乾燥菊芋(春季探集)の蒸煮液及び酸糖化液につき窒素物,無機物等の榮養を補給することなく直接醗酵原料とする酒精醗酵試験を行つた.
試料:水或は試料:酸液は凡て1:5の割にて實験す.この條件にて全糖分13%内外の糖化液を得,又酸は硫酸05%液,鹽酸0.3%液を用ふ.結果を要約すれば次の如くである。
(1) 菊芋の酸糖化液は中和することなく直接醗酵に供し得る.
(2) 酸糖化の分解壓力は40lb (139~141°C)を適當とす.
(3) 加壓401b完全酸糖化液に各種の酵母を加へ醗酵せしめたるに,醗酵時間70時間で最高82.3%の醗酵歩合を得た(酒精酵母M. 1,硫酸糖化液).
(4) 加壓401b不完全酸糖化液に各種の酵母を加へ醗酵せしめたるに醗酵時間85時間で最高73.6%の醗酵歩合を得た(酒精酵母M. 1,及び酒精酵母T.1鹽酸化液).
(5) 加壓酸糖化の程度が醗酵に及ぼす影響を試驗した結果は,完全糖化を示めす最短の分解時間に於て醗酵歩合は最もよく,それより長ければ糖化成績の上では同じく100%を示しても醗酵速度,醗酵歩合は劣る.寧ろ少しく不完全のところで分解を止めた方が成績がよい.
(6) 菊芋の單なる常壓蒸煮液に種々の酵母を加へ醗酵せしめたるに,醗酵時間168時間で最高76.1%の醗酵歩合を得た.(林檎酒酵母W. No. 4).
(7) 菊芋の無酸加壓煮液を醗酵せしめたるに醗酵時間88時間で最高79.4%の醗酵歩合を得た(40 1b 30分分解).
(8) 醗酵時間は完全酸糖化液に於て最も短かく不完全酸糖化液,單なる蒸煮液となるに從つて長くなる.醗酵歩合は完全酸糖化液に於て最も良し.
(9) 使用せる18種の酵母は純イヌリンを醗酵せず.然れども醗酵歩合は常に還元糖に對する理論數を遙かに突破する.その理由として實験結果からイヌリンの蒸煮による非還元醗酵性炭水化物への轉移及び試料菊芋中の非還元醗酵性炭水化物の存在によるものと考察した.

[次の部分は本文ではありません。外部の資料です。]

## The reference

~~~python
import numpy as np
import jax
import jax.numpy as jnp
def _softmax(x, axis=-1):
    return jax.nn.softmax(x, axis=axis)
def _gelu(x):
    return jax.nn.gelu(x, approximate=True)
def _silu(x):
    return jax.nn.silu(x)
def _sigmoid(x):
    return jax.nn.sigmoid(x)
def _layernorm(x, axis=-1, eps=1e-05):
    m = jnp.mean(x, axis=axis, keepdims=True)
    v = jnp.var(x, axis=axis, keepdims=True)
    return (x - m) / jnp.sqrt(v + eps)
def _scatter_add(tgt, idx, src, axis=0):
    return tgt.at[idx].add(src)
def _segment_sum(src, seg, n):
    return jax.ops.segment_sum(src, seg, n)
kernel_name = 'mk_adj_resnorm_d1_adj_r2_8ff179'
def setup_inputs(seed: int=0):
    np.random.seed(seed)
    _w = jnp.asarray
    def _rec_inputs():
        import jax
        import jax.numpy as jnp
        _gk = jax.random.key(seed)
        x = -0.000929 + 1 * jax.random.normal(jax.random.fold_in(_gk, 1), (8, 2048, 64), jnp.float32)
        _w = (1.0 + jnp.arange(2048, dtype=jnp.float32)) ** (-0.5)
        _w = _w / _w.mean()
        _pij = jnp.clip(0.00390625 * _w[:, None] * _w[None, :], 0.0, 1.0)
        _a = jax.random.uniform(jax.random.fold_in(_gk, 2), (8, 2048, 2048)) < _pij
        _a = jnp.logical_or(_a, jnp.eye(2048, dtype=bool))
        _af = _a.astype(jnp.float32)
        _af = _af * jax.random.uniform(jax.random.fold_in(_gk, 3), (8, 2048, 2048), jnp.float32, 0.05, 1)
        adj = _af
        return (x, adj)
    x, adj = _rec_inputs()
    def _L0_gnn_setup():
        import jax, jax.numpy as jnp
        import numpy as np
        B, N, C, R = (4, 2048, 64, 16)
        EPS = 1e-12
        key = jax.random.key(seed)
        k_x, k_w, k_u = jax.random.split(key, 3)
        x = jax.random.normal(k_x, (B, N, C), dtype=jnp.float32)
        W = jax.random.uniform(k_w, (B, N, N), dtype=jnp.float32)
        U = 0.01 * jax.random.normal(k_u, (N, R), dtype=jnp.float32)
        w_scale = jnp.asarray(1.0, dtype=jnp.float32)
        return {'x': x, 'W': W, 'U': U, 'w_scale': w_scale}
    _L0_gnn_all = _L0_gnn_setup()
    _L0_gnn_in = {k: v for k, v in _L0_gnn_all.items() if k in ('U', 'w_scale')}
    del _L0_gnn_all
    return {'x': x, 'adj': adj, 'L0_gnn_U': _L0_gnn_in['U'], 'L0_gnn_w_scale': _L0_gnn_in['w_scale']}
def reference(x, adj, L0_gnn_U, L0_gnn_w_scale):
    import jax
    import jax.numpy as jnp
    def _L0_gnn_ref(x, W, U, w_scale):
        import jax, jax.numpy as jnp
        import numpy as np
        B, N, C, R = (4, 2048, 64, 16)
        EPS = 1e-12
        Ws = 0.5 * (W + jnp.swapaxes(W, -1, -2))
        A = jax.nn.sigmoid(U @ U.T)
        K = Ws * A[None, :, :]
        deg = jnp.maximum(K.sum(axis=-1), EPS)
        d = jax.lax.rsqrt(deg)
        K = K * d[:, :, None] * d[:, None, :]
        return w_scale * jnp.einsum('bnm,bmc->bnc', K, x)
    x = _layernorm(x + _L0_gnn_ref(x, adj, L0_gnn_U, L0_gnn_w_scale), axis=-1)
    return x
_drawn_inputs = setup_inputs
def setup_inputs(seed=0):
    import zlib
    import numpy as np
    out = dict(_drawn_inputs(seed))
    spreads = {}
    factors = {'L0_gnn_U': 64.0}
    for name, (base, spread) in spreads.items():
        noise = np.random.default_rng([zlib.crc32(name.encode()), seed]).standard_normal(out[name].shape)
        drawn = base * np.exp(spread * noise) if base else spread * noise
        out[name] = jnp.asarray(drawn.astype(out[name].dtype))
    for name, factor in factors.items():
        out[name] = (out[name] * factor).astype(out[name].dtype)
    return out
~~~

要するに菊芋は酸糖化法による場合は少量の酸にて足り,且つ中和を行はすして直接醗酵に供し得る利點を有し又單なる蒸煮液でも相當に醗酵する事實(醗酵歩合76.1%)より考へて榮養物質の添加其他の條件を附加するならば醗酵時間の短縮醗酵歩合の向上を更に期待し得るものと信する.
終りに本研究費に援助を與へられたる日本學術振興會及び服部報公會に對し深謝し,又實驗に助力されたる雪ノ浦哲夫,菊池進兩君の勞を謝す.